Apprehended bias is of course more common and much more open to dispute and much more relevant to the purposes of today’s discussion. The High Court’s decision in Ebner and Official Trustee in Bankruptcy sets out that apprehended bias arises when in all the circumstances a fair-minded lay observer might reasonably apprehend that the decision maker might not bring an impartial and unprejudiced mind to the resolution of the question the decision maker is required to decide.

This is an objective test; it is the impression of the reasonable person. That is all that is required. The question is not whether the decision maker’s mind is blank; it is whether it is open to persuasion. This point was also set out in Jia. The test is not real likelihood or real danger as is the case in the UK. In Australia, the bar is lower. The common law sets the test at the reasonable possibility; that is, it must be real and not remote. On this point I draw members’ attention to the High Court’s decision in Hot Holdings Pty Ltd and Creasy.

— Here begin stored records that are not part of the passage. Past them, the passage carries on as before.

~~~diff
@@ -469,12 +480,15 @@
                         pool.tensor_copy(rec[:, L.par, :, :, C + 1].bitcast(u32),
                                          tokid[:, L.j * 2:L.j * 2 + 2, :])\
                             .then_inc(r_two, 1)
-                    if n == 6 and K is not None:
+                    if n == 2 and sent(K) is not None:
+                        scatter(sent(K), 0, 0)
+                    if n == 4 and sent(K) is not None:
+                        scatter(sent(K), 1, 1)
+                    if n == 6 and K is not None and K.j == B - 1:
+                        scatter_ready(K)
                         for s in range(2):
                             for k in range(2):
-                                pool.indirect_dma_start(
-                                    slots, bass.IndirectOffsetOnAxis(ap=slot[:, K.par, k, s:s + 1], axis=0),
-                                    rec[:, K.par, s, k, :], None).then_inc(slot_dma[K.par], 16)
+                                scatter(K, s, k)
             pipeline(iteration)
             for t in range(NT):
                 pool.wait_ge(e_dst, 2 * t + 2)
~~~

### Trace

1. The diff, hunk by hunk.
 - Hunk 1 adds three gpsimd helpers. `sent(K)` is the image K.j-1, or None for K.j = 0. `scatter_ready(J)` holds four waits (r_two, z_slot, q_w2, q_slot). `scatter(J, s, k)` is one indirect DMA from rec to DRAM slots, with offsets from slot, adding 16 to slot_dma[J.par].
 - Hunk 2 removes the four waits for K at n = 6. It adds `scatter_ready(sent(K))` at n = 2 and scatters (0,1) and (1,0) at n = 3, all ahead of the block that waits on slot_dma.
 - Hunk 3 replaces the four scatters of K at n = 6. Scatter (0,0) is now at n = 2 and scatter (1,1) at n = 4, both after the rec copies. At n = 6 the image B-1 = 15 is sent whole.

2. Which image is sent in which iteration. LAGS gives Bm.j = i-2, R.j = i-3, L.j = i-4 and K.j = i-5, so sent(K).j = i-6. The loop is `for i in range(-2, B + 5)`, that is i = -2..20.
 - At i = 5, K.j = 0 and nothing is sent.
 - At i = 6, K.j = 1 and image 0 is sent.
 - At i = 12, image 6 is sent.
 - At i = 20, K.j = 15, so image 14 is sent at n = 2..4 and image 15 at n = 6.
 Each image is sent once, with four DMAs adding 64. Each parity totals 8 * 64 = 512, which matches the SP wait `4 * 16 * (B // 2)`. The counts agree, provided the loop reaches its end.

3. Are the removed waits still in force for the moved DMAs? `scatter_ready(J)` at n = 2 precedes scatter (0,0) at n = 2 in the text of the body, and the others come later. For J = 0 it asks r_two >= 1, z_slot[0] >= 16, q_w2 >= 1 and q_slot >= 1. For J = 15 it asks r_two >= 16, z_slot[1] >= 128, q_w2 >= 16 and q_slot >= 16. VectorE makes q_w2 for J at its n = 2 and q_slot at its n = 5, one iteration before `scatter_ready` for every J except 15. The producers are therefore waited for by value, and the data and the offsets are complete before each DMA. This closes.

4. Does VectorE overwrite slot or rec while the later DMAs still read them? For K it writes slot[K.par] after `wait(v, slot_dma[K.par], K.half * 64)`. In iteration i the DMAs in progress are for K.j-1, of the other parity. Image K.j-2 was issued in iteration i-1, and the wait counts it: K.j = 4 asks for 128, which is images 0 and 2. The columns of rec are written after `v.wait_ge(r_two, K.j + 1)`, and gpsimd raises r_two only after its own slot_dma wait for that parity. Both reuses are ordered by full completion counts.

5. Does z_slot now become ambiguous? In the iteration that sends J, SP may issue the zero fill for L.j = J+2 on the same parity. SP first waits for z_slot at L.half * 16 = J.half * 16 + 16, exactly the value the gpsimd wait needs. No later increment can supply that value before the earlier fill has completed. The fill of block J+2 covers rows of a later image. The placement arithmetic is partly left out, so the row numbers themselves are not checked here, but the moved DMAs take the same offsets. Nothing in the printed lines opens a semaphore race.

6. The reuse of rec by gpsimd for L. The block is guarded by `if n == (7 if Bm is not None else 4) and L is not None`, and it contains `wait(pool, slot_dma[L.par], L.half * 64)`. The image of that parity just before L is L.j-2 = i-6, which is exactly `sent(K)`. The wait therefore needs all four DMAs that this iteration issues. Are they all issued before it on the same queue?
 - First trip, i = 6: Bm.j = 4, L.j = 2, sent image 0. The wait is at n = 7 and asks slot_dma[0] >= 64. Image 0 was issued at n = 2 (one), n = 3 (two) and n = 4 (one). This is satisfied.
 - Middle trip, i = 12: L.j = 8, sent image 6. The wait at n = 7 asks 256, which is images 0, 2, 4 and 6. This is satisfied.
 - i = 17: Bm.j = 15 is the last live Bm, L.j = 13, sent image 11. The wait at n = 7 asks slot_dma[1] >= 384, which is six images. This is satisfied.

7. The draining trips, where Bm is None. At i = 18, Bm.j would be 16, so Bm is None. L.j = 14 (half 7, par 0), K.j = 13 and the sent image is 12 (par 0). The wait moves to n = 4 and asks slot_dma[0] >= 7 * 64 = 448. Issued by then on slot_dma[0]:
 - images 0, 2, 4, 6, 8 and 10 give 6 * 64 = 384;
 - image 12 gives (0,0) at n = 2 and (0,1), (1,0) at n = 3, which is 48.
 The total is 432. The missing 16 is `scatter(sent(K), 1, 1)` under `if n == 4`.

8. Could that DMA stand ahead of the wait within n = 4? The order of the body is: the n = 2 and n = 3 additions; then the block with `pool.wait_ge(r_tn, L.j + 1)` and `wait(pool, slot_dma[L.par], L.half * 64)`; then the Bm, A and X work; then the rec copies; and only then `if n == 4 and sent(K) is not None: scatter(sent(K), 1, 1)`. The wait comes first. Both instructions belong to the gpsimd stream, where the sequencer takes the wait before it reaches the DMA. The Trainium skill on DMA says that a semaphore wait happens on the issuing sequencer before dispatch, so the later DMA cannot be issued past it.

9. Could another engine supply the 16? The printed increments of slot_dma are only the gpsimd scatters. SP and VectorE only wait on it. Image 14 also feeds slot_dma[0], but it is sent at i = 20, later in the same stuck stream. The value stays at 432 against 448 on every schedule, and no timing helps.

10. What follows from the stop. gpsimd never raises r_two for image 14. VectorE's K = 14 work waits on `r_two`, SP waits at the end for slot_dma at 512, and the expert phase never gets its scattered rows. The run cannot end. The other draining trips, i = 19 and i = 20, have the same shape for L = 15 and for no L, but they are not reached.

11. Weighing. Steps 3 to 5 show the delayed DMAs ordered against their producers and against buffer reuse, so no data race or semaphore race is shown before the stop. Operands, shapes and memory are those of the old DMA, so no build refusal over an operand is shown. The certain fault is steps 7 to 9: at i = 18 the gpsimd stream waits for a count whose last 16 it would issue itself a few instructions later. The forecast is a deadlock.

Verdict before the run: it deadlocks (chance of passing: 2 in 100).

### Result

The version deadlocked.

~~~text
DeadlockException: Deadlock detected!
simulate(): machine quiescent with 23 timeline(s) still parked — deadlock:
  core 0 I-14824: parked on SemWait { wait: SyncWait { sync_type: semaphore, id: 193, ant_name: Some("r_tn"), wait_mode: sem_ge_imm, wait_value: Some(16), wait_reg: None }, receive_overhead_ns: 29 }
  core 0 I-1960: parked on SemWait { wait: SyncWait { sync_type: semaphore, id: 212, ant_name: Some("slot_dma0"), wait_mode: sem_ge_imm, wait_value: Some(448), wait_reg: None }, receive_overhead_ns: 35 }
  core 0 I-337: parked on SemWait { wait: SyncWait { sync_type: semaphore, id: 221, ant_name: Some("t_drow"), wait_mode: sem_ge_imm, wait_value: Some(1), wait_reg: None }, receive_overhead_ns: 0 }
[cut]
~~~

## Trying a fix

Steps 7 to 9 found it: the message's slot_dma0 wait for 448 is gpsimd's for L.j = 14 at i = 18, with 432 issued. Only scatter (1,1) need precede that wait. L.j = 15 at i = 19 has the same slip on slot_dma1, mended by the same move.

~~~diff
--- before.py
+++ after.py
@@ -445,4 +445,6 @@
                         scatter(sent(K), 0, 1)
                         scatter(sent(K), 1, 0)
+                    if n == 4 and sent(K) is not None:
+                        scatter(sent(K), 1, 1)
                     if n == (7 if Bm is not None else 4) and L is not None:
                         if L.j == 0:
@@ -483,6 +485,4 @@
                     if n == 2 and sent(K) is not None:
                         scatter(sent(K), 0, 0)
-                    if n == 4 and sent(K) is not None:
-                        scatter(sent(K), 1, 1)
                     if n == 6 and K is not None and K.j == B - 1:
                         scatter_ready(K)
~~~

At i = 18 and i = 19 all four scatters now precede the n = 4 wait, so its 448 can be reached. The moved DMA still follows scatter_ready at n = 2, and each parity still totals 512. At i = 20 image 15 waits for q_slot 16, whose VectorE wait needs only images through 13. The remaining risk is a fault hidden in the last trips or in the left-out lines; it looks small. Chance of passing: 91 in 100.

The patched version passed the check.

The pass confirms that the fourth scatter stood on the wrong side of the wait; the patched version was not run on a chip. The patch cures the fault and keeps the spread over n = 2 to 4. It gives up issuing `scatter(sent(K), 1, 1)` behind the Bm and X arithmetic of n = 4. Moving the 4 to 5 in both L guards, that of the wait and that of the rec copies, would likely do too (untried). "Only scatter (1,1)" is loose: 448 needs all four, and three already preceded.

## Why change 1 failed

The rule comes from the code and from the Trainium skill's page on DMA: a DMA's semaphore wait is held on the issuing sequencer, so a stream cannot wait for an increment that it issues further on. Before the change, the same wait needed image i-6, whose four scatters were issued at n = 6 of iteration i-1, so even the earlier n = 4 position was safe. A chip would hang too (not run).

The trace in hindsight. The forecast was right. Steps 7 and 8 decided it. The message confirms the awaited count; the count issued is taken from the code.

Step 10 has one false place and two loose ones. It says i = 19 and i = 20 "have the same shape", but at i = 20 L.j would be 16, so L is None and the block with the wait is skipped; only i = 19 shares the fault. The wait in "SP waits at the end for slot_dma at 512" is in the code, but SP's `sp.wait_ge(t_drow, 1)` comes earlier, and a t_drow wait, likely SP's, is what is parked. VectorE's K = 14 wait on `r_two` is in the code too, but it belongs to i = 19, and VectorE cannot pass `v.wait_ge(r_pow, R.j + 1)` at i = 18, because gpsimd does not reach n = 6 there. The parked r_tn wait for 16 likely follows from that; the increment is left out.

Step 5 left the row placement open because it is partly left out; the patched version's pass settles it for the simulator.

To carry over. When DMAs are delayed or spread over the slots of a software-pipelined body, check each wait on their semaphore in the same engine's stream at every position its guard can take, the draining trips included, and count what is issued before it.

Having set out the tests that the judiciary has established and noted that the rule against bias applies to all decision makers, it must again be noted that the application of these principles outside of the judiciary must recognise and accommodate differences between court proceedings and other kinds of decision making.

In this instance the concern is that the decision maker has a particular, or particularly strong, political view. An ordinary belief in the ideas and values generally espoused by a particular party cannot in this case be sufficient to give rise to bias. Had they worked for or given an active indication of wanting to further the cause of the party to the extent that their decision making could be reasonably seen as possibly coloured by that desire for the success of a particular party, that would be sufficient to disqualify a person from performing the role.

With that in mind, I would like to turn to what I believe to be the most effective means of evaluating the existence or otherwise of bias. Justice Deane in the case of Webb and Regina set out four distinct but sometimes overlapping categories of case where an appearance of bias exists. The first is interest—some direct or indirect interest in the proceeding, decision or outcome, whether pecuniary or otherwise. The second is conduct—is there any conduct, including published statements? The third is association—is there a direct or indirect relationship, experience or contact with a person or persons interested or otherwise involved in the outcome of proceedings? And the fourth is extraneous information—is there anything else that we know about the decision maker?